*** EXERCISE DATA Section Begins ***

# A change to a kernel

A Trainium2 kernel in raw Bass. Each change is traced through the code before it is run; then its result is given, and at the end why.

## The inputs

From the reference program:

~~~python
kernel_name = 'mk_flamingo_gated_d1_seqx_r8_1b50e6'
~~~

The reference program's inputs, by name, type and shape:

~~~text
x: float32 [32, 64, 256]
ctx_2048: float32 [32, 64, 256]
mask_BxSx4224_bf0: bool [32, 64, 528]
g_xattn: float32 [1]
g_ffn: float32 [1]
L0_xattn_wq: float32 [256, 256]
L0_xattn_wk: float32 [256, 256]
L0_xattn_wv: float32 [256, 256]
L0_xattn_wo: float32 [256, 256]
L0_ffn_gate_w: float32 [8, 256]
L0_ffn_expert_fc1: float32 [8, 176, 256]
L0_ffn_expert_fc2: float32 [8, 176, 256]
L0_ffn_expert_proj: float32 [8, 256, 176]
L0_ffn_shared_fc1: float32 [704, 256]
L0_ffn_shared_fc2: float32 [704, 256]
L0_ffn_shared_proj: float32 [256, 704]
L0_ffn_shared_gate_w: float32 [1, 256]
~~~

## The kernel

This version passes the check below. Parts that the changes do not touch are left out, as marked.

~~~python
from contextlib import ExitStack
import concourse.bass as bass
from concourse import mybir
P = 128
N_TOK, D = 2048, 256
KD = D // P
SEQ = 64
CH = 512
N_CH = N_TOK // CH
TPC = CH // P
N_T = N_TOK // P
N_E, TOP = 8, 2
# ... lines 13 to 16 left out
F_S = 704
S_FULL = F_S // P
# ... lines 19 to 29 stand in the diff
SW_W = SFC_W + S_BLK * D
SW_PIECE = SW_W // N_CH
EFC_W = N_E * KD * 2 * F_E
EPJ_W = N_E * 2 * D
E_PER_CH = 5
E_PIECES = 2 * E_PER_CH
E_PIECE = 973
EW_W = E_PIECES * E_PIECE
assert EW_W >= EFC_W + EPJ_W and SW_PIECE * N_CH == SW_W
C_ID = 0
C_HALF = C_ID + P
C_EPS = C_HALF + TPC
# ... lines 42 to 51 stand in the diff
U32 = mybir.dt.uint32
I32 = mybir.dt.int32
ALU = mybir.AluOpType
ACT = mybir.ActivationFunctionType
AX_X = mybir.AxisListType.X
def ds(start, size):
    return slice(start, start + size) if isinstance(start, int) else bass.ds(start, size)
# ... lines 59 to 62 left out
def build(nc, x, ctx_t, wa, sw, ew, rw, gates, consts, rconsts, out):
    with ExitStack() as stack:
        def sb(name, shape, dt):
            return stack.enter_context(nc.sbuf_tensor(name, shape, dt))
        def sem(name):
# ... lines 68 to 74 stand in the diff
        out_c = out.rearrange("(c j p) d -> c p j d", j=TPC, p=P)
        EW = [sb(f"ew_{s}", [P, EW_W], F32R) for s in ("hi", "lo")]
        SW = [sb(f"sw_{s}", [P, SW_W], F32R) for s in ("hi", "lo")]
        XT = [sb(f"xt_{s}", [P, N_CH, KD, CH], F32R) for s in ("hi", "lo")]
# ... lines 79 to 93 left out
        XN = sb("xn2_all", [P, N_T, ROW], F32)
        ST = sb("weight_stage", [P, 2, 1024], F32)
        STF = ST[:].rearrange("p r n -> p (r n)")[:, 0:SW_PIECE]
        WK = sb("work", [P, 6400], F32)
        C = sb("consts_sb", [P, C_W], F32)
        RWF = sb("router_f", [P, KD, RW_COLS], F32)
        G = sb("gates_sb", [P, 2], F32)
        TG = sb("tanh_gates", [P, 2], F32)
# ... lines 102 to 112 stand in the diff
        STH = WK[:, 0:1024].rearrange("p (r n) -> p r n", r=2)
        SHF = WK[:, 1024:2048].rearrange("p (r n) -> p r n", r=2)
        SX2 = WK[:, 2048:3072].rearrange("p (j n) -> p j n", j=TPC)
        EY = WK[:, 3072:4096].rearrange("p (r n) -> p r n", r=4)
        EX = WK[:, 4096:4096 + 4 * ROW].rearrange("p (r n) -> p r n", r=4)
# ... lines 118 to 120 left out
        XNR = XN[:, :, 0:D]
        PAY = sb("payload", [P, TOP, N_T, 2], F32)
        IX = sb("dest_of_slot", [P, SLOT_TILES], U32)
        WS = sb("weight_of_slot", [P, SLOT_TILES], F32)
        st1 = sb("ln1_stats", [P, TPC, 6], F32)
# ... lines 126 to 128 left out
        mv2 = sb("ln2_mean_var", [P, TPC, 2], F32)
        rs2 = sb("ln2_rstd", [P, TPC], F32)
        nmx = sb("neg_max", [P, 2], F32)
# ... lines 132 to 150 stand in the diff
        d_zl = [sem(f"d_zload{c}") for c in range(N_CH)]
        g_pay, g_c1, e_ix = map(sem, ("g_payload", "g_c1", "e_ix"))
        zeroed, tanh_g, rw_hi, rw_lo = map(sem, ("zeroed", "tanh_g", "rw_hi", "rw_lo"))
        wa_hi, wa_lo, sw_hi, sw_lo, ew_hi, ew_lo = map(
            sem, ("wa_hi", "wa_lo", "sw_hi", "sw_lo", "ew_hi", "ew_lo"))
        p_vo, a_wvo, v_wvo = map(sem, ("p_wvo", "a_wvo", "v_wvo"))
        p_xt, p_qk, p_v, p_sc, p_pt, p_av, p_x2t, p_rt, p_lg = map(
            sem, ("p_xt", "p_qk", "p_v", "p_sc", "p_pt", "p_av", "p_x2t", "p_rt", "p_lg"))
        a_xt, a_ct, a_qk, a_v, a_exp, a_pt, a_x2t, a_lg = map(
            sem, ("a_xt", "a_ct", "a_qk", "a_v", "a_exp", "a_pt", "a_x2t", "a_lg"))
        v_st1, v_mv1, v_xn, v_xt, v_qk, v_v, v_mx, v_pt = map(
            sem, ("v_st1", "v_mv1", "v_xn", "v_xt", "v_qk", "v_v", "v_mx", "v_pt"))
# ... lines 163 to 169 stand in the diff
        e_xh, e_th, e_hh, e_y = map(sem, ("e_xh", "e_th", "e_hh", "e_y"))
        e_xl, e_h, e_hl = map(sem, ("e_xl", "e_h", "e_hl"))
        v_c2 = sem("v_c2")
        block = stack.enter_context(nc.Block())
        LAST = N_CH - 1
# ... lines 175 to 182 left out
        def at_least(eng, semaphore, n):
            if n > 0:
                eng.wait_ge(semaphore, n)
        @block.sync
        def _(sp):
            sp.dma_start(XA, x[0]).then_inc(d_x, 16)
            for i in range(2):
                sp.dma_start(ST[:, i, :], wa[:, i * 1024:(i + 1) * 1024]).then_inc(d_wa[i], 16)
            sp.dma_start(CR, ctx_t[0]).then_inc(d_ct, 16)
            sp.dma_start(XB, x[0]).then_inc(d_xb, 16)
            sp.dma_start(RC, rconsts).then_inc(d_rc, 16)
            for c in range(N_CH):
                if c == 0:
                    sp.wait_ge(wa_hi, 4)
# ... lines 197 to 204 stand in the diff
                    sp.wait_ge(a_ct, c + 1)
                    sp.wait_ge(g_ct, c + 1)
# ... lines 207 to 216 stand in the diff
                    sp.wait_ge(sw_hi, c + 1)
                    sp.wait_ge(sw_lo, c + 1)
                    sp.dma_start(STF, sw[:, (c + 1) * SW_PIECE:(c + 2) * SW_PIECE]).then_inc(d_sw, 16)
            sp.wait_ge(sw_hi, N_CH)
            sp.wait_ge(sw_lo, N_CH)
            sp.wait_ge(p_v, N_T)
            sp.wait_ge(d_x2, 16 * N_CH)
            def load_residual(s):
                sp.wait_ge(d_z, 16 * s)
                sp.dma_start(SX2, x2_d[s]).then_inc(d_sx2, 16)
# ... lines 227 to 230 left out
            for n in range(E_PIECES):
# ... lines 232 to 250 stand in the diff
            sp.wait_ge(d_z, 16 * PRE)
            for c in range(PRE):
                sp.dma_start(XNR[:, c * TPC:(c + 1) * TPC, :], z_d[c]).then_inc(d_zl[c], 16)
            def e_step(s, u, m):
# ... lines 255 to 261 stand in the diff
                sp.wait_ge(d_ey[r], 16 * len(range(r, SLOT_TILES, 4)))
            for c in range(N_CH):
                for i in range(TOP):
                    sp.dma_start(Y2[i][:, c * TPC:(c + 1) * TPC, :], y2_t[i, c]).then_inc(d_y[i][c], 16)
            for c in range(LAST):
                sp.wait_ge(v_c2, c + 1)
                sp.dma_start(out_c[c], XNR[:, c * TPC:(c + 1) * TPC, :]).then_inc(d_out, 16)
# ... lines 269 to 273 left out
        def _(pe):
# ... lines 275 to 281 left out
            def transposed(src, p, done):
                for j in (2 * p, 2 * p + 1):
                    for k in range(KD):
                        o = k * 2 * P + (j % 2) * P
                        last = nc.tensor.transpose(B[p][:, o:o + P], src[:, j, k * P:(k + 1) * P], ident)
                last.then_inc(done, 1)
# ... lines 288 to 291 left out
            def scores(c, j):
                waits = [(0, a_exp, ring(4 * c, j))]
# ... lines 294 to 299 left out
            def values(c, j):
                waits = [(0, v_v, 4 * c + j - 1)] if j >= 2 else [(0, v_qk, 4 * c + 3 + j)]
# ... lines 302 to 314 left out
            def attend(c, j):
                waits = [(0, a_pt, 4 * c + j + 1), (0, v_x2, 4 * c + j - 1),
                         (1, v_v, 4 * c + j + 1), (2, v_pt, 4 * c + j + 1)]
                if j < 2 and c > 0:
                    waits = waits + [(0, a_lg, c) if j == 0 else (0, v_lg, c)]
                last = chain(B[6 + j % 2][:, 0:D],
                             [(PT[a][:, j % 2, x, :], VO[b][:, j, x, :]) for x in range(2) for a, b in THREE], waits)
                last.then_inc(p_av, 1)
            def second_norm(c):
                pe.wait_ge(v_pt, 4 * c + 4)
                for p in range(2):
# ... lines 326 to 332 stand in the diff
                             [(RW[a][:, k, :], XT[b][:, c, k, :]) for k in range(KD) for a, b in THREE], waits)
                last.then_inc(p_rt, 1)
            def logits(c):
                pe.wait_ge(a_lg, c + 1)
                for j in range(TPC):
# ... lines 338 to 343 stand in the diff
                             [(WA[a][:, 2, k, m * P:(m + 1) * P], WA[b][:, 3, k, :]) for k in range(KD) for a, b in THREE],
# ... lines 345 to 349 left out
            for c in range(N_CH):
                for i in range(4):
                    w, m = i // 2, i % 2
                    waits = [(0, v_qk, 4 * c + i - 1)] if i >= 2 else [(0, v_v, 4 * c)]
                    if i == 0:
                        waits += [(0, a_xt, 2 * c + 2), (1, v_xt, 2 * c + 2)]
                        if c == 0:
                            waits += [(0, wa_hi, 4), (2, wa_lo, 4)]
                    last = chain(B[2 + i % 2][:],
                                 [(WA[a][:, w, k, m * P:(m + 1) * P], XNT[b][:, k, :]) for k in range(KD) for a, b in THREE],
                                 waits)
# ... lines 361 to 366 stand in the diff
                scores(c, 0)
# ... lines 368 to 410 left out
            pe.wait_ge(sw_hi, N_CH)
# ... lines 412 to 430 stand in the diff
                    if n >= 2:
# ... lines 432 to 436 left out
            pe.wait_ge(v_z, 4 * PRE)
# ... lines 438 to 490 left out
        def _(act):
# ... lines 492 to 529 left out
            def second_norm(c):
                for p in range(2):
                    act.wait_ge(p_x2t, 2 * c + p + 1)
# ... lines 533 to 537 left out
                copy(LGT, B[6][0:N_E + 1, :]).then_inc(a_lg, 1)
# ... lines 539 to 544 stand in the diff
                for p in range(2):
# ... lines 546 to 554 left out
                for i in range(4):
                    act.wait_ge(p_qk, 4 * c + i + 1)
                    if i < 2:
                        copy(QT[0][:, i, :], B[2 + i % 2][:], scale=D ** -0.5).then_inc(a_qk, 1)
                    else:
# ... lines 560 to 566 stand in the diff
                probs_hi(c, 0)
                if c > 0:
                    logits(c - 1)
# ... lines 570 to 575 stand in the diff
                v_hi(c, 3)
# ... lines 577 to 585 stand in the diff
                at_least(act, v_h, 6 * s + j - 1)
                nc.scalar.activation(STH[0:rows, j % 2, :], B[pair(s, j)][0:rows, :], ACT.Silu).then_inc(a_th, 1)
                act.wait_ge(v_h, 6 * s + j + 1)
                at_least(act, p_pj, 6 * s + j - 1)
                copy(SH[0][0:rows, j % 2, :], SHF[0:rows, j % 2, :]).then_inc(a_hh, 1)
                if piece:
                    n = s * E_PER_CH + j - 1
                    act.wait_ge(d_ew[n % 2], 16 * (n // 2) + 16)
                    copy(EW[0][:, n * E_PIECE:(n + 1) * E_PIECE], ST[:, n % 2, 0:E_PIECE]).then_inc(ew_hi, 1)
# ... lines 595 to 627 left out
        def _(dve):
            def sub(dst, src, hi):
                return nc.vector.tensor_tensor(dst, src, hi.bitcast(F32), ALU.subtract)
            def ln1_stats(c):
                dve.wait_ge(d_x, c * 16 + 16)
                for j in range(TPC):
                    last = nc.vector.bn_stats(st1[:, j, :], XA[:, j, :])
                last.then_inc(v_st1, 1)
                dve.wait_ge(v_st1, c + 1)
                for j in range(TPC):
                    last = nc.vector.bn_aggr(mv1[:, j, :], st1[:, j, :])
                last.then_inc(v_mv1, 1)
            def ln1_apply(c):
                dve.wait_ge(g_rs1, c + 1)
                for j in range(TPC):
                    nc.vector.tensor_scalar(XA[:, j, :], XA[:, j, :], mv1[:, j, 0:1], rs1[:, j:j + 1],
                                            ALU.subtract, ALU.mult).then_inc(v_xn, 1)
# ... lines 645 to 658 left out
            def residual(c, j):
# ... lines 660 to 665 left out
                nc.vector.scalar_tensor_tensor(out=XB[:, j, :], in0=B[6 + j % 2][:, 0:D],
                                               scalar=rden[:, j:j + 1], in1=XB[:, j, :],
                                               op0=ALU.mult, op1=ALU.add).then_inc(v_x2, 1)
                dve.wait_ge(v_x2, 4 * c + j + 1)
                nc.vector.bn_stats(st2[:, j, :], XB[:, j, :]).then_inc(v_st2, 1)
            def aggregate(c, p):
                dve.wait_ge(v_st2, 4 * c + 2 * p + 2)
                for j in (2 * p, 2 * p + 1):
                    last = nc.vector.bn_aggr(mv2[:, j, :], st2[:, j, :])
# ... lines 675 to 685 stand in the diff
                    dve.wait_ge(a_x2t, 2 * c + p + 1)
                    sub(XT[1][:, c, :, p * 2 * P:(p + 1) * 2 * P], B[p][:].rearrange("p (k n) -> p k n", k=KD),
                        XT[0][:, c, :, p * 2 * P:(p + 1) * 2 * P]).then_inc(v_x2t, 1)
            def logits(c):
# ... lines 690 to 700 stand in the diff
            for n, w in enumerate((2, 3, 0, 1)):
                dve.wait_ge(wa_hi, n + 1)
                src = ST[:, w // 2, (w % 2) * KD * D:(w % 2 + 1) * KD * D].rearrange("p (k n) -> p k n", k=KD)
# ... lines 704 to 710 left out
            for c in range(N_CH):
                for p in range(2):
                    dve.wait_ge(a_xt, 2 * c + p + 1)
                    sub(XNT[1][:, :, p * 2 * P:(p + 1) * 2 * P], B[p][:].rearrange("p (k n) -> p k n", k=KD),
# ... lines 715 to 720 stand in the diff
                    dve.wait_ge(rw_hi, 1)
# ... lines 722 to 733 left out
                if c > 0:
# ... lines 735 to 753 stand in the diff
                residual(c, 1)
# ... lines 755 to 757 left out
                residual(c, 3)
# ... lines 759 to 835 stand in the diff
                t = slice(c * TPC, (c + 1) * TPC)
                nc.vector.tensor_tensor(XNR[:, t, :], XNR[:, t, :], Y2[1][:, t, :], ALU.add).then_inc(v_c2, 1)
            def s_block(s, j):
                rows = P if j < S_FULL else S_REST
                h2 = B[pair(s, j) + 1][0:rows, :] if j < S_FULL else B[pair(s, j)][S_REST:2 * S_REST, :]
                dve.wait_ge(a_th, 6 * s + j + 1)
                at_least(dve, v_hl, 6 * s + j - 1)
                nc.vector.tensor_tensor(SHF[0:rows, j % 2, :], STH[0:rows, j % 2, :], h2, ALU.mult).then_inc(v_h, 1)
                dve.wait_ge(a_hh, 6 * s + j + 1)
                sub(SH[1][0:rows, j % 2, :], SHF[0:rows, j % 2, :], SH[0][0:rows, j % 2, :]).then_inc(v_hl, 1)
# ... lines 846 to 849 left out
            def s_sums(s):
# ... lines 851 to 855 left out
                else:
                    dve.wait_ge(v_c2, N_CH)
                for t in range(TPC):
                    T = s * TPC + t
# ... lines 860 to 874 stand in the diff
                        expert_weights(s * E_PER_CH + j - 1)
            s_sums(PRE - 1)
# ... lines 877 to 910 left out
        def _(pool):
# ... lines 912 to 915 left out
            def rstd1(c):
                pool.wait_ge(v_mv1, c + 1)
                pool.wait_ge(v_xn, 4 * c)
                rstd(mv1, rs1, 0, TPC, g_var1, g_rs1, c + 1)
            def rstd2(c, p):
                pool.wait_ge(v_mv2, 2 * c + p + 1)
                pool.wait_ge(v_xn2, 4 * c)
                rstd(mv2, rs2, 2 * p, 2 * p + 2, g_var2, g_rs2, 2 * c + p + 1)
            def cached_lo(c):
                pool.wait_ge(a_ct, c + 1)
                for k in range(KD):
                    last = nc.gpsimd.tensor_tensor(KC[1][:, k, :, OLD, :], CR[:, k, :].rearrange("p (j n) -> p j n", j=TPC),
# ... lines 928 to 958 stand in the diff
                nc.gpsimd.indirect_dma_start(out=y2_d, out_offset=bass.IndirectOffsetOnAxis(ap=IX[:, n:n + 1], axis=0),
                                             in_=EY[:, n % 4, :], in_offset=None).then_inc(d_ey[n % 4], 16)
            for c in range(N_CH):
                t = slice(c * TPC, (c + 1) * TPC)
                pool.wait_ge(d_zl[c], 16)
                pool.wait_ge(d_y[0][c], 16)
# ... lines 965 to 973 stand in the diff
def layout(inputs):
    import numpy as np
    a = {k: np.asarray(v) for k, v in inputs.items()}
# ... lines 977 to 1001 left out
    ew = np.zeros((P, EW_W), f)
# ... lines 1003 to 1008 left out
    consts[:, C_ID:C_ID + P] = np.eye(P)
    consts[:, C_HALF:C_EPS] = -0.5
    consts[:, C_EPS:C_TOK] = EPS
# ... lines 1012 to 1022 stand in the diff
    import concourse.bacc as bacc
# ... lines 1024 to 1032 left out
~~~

*** EXERCISE DATA Section Ends ***

THE PROBLEM = Using the entries above, copy out all lines that contain the string "program".

RESULT =
From the reference program:
The reference program's inputs, by name, type and shape:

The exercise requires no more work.